Saturday, May 30, 2009

Cardiology, Add Another Doc

Over the past two weeks or so Alex has had some new stuff going on. It started with what I guess are anxiety attacks. She had feeling of doom and gloom, felt like her heart was racing, tightness in her chest and she was pretty emotionally unstable. I took her in to the pediatrician who rx'd Xanax; it has worked pretty well. She says it helps her to calm down anyway, and not worry so much.

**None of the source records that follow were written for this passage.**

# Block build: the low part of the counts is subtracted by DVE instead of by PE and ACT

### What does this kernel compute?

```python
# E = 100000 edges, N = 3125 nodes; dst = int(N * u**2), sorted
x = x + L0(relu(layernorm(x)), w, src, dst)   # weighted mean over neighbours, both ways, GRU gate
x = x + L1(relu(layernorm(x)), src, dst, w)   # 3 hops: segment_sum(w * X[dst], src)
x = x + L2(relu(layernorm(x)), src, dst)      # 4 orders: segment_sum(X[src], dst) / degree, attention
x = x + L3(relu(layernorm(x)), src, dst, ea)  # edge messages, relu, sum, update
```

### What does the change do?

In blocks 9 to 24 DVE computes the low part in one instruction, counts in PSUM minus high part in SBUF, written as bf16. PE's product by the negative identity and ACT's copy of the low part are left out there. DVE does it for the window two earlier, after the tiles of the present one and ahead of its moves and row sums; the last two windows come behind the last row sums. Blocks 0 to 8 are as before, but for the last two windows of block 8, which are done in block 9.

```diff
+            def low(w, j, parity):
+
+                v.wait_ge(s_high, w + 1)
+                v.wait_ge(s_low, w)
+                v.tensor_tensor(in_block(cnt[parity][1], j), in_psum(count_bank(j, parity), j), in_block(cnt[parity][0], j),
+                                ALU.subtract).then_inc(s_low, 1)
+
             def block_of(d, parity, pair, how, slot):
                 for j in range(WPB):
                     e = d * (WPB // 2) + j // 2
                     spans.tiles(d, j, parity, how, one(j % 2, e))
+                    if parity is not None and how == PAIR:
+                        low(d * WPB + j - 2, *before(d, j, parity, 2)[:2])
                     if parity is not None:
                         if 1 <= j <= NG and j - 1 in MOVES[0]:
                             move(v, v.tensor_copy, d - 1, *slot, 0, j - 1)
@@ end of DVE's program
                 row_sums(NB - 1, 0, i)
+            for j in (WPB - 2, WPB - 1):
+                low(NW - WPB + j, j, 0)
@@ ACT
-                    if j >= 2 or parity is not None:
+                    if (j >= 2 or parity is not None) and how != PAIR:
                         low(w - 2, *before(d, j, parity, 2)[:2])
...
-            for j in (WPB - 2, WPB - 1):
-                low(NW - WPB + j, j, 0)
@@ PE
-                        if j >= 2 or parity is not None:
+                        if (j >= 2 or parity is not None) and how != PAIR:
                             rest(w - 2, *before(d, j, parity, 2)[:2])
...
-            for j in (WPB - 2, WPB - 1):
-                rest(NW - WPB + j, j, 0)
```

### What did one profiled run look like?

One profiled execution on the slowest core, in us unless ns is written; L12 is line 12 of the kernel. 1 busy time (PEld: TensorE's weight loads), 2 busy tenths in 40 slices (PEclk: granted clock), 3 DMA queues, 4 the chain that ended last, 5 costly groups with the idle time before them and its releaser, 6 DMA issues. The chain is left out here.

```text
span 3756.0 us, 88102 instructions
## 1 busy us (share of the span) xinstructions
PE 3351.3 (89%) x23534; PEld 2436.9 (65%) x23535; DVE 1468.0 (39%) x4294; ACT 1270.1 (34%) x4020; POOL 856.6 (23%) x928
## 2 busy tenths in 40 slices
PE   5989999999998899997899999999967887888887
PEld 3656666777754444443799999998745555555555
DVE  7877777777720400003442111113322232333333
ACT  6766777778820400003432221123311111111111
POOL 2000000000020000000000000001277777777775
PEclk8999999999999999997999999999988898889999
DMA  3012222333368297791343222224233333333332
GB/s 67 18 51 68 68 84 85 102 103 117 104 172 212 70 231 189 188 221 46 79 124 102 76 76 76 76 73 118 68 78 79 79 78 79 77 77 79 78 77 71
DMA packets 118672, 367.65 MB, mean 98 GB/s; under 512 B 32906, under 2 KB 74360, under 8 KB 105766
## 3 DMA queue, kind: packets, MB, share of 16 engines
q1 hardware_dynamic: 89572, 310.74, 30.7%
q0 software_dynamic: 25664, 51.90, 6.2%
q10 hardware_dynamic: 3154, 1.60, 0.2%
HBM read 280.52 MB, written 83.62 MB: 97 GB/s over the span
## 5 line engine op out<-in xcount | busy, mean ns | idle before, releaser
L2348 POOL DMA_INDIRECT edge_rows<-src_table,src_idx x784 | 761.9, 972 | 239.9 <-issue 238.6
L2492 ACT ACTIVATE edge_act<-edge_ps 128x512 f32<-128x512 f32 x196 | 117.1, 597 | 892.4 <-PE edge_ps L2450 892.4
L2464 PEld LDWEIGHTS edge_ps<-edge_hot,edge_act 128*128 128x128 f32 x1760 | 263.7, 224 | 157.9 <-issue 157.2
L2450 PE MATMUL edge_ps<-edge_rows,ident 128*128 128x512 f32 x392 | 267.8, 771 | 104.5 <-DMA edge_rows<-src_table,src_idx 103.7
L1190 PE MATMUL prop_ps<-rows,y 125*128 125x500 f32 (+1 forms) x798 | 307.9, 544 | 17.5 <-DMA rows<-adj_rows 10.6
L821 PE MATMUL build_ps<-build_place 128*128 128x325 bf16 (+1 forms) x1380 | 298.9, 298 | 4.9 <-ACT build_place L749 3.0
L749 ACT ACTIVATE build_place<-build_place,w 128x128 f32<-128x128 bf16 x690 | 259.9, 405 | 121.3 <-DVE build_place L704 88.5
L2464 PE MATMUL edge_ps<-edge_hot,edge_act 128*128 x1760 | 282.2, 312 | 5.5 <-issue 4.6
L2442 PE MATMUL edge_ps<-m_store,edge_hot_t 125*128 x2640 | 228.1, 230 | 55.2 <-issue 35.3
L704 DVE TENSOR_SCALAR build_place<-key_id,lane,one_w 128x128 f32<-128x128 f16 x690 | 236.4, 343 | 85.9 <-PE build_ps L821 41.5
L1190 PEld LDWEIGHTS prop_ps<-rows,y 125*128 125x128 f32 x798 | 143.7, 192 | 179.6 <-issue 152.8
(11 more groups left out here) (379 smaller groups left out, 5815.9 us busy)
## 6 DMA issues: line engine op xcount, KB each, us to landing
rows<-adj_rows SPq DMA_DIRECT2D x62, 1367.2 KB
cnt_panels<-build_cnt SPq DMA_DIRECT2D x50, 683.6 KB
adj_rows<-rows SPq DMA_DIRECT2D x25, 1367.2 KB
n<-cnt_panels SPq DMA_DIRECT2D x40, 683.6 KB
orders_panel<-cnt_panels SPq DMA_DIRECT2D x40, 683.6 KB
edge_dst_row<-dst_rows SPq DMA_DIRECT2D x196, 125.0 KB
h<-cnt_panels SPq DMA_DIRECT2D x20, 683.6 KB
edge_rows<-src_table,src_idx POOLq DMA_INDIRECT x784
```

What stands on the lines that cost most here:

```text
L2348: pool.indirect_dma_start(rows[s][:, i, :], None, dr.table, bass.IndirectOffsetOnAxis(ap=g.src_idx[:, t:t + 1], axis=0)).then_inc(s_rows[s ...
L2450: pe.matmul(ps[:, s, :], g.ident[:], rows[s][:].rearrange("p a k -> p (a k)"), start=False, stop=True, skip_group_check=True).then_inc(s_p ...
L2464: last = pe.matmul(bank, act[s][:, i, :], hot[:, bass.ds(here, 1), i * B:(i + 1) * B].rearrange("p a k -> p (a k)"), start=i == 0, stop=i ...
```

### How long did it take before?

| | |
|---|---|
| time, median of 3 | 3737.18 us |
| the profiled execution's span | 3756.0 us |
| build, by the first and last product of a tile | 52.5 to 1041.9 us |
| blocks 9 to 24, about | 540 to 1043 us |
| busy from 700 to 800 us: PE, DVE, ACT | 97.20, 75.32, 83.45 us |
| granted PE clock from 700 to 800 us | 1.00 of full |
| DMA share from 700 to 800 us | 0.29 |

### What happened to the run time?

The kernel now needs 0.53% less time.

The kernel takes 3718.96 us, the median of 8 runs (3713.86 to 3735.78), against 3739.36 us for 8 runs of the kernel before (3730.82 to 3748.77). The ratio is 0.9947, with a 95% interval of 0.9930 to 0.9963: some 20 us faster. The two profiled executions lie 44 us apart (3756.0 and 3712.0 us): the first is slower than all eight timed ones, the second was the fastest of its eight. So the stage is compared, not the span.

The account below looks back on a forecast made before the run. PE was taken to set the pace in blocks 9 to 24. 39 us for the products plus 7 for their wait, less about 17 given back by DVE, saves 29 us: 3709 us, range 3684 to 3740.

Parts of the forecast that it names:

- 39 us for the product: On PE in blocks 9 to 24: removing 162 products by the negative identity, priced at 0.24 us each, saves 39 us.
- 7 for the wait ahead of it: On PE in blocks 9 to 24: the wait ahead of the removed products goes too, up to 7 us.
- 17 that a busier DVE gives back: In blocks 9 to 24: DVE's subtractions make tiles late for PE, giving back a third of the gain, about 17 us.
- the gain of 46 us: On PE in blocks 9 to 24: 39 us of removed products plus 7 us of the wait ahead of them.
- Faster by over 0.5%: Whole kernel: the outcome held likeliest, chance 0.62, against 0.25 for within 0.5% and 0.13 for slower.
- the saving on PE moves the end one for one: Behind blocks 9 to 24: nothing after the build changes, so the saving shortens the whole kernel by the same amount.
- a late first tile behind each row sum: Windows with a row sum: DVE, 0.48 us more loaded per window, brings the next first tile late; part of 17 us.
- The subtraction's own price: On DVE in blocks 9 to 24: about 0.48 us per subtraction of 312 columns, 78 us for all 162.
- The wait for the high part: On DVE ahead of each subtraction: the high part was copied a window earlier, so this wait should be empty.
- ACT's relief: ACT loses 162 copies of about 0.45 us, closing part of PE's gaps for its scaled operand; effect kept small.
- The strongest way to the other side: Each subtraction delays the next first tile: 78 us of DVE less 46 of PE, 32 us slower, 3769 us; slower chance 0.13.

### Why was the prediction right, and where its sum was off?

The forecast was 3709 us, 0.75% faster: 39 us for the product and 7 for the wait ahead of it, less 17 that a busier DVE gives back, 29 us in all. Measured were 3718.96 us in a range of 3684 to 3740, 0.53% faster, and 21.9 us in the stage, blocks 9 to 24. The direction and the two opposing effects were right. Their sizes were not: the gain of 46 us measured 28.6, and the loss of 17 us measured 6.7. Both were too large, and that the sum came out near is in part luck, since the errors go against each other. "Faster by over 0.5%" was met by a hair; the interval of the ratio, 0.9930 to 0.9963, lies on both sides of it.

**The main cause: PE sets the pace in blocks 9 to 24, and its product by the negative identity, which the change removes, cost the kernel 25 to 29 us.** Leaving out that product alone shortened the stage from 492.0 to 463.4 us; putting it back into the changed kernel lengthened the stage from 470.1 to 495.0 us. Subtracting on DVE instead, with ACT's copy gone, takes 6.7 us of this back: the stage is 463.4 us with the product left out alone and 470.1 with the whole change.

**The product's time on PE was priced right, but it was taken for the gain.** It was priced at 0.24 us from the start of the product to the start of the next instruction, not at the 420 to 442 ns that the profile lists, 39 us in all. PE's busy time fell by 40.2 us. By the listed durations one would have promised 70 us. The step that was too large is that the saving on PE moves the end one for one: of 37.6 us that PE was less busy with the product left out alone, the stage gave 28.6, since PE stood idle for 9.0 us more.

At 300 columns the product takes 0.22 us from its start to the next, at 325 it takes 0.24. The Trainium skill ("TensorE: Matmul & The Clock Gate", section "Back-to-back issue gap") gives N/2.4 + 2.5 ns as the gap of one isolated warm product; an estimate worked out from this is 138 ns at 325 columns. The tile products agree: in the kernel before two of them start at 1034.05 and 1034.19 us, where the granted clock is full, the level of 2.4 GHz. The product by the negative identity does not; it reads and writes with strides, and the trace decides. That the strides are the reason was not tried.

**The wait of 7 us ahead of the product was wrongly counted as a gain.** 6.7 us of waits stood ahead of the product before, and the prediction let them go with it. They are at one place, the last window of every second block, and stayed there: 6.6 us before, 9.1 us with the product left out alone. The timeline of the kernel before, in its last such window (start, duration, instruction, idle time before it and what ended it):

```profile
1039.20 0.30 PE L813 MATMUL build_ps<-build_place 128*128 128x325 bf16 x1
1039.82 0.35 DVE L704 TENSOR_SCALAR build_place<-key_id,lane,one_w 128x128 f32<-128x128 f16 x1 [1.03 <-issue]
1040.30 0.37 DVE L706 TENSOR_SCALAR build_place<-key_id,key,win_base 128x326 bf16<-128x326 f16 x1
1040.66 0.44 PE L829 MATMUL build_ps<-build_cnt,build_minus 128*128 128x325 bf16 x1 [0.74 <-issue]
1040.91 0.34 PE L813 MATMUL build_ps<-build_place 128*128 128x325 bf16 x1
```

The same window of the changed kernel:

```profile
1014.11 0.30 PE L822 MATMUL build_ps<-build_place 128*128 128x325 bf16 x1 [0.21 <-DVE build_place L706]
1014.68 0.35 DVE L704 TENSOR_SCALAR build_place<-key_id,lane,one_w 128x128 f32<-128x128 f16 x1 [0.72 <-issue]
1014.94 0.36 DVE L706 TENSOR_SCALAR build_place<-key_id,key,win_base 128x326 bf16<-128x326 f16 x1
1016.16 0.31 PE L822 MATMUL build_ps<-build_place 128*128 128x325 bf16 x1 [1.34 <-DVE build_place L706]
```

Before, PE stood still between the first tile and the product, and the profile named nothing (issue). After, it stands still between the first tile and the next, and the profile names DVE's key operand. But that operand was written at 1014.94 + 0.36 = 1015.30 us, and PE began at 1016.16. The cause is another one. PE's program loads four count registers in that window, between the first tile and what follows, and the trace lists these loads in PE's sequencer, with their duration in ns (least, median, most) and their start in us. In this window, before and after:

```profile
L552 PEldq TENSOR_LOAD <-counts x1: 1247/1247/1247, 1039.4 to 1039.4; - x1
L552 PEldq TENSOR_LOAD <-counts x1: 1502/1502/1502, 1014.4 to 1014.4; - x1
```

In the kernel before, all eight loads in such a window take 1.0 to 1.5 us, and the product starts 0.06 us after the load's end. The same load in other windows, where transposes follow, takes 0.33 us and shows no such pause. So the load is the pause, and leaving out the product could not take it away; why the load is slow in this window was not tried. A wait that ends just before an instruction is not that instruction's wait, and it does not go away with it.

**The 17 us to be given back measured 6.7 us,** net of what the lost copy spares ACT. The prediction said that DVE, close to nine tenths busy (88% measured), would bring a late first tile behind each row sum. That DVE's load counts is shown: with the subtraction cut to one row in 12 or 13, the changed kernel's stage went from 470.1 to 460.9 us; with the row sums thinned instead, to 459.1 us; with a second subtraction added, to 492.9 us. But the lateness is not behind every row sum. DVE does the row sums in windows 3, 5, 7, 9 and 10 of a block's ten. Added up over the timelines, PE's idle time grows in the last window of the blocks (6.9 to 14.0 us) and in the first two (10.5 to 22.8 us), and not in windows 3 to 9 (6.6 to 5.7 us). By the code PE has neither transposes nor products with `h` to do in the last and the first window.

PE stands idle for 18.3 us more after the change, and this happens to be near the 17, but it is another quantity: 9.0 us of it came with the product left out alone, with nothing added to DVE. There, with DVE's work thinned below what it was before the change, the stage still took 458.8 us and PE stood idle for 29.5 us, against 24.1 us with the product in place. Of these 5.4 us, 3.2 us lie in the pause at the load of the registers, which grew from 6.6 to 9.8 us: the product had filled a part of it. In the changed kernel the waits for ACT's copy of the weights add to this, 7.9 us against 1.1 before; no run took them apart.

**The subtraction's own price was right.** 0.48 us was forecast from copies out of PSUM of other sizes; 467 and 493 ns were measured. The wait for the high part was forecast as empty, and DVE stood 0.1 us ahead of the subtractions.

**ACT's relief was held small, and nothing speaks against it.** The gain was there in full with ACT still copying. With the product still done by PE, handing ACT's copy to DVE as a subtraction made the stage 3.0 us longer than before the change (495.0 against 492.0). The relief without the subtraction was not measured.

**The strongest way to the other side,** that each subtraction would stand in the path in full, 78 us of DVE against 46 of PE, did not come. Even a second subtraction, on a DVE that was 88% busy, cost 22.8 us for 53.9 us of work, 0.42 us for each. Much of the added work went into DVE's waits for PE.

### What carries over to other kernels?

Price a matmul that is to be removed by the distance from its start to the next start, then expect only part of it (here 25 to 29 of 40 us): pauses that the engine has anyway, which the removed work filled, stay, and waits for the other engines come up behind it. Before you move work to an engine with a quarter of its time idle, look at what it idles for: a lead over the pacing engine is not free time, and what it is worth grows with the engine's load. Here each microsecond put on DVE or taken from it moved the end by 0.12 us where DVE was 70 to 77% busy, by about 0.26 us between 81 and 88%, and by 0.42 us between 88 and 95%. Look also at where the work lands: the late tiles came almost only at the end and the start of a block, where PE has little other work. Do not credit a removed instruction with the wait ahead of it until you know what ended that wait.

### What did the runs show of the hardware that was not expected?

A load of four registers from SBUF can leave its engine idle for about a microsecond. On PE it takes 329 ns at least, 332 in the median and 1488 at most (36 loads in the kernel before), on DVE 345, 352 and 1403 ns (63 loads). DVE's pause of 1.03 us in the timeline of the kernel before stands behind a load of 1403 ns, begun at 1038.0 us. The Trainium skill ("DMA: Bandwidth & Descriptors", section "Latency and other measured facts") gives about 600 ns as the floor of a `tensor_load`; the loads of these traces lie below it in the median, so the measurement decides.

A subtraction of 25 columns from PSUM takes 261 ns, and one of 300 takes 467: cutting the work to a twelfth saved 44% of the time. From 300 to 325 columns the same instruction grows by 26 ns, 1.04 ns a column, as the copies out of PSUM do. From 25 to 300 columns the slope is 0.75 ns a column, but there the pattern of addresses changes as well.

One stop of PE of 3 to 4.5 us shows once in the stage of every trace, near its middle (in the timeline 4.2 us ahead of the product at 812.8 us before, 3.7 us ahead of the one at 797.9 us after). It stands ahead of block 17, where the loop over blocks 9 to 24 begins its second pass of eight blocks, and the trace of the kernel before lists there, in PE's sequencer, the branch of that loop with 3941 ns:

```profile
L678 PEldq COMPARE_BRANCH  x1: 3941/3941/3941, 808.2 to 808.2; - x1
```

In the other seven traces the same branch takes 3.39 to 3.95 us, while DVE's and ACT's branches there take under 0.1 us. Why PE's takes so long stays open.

Aside from the tightness in her chest she has also been having severe stabbing type pains a couple times daily. We were assuming it was heartburn; she has reflux a lot and is taking Nexium twice a day, but this was different. We talked to her GI Doc on the phone and she said to try Tagamet; it has helped some...maybe. We managed to actually get in to see the GI doc and she prescribed Carafate; thinking possible duodenal ulcer. She said if it didn't work we needed to get Alex a cardiac consult.

I called back yesterday and told the doctor the Carafate didn't seem to help and it was causing severe diarrhea. So, now they are arranging a cardiac consult. They want to get her an EKG and echocardiagram to make sure her heart isn't the problem. Alex originally told me she thought she was having a heart attack. I'd like to bury my head in the sand now, but this needs to be taken off the table before she undergoes surgery. Anyone see the House episode with the young girl with Cushing's? She presented with a heart attack.

Monday, May 18, 2009

The Never Ending Low

The last couple weeks have been so weird. Alex has been in such an extreme low it's unbelievable. She has lost 10 pounds, she has no appetite, the acne is gone, and other symptoms are going as well, but she feels AWFUL. This is what I expect after the BLA, not before. She has been taking whopping doses of hydro ( 5mg at a time, but up to 30 or 35mg in a day) just to keep from vomiting and shaking. Along with feeling physically awful she seems to be in a really major depression. I just don't know what to think. I'm theorizing that her pituitary has completely quit making ACTH on it's own, it's gone to sleep as the tumor has taken over it's job. The problem with that is that when the tumor cycles off her pituitary isn't "waking back up" to fill in the gap anymore. After the BLA she is supposed to live on 25mg. of hydro a day, so I really don't get why she needs more than that now. Hopefully things cycle again soon and change. this isn't a fun place to be.

Sunday, May 3, 2009

What's In A Name?

Cancer.I've thought about this a lot lately. Our last two visits to doctors were both to see surgeons who primarily treat cancer patients. Their offices were filled with a collection of bald-headed chemo patients and those wearing masks to prevent infection. It is truly heartbreaking. While Alex and I were saddened to see this it also opened her eyes. "I'm really sick, aren't I?" It's funny; you tell someone Cushing's Disease, and you might as well have said you have a headache. You tell them cancer and the world changes. I'm not diminishing cancer by any means, but it would be nice to have a "label" that would help people understand the seriousness of this disease. My mom had cancer, my dad had cancer, even Brian had skin cancer, but they got a diagnosis, got treatment and were able to go on with life.

I don't think it's completely accurate but some text books state that the survival rate for Cushing's is 50% at 5 years if untreated. Add to that that the typical patient doesn't get properly diagnosed for 7 years. Nice discrepancy, huh? I'm sure it sounds dramatic but some days I'm really scared we won't make it to the finish line. Surgery doesn't scare me, the disease does.

Friday, May 1, 2009

A Surgery Date, Finally!

I said I would be happy if they would just call and tell me the date. I lied. I'm still not happy. ELEVEN weeks from now, July 16th. There is no way to get in sooner. Dr. Duh wants it scheduled at the Children's Hospital at UCSF; he usually does surgeries at the UCSF Cancer Center across town. He did tell us he would want to do it there because he would be able to put her in the pediatric ICU, where he feels she will get better care. I just wasn't getting the fact that he only has certain, limited, days available to him at that facility.

School starts mid August and I was really hoping she would be able to start the new school year partially recovered. I have heard so many different things when it comes to recovery that I have no idea what to expect. The surgical recovery shouldn't be bad. It's the recovery from Cushing's and trying to get the meds right that can take months, or years. It seems that those who have had Cushing's the longest and are in the "worst" condition are the ones who take the longest to recover. That doesn't give me much hope for a speedy recovery. I think Alex has probably had it since birth and her condition couldn't get much worse.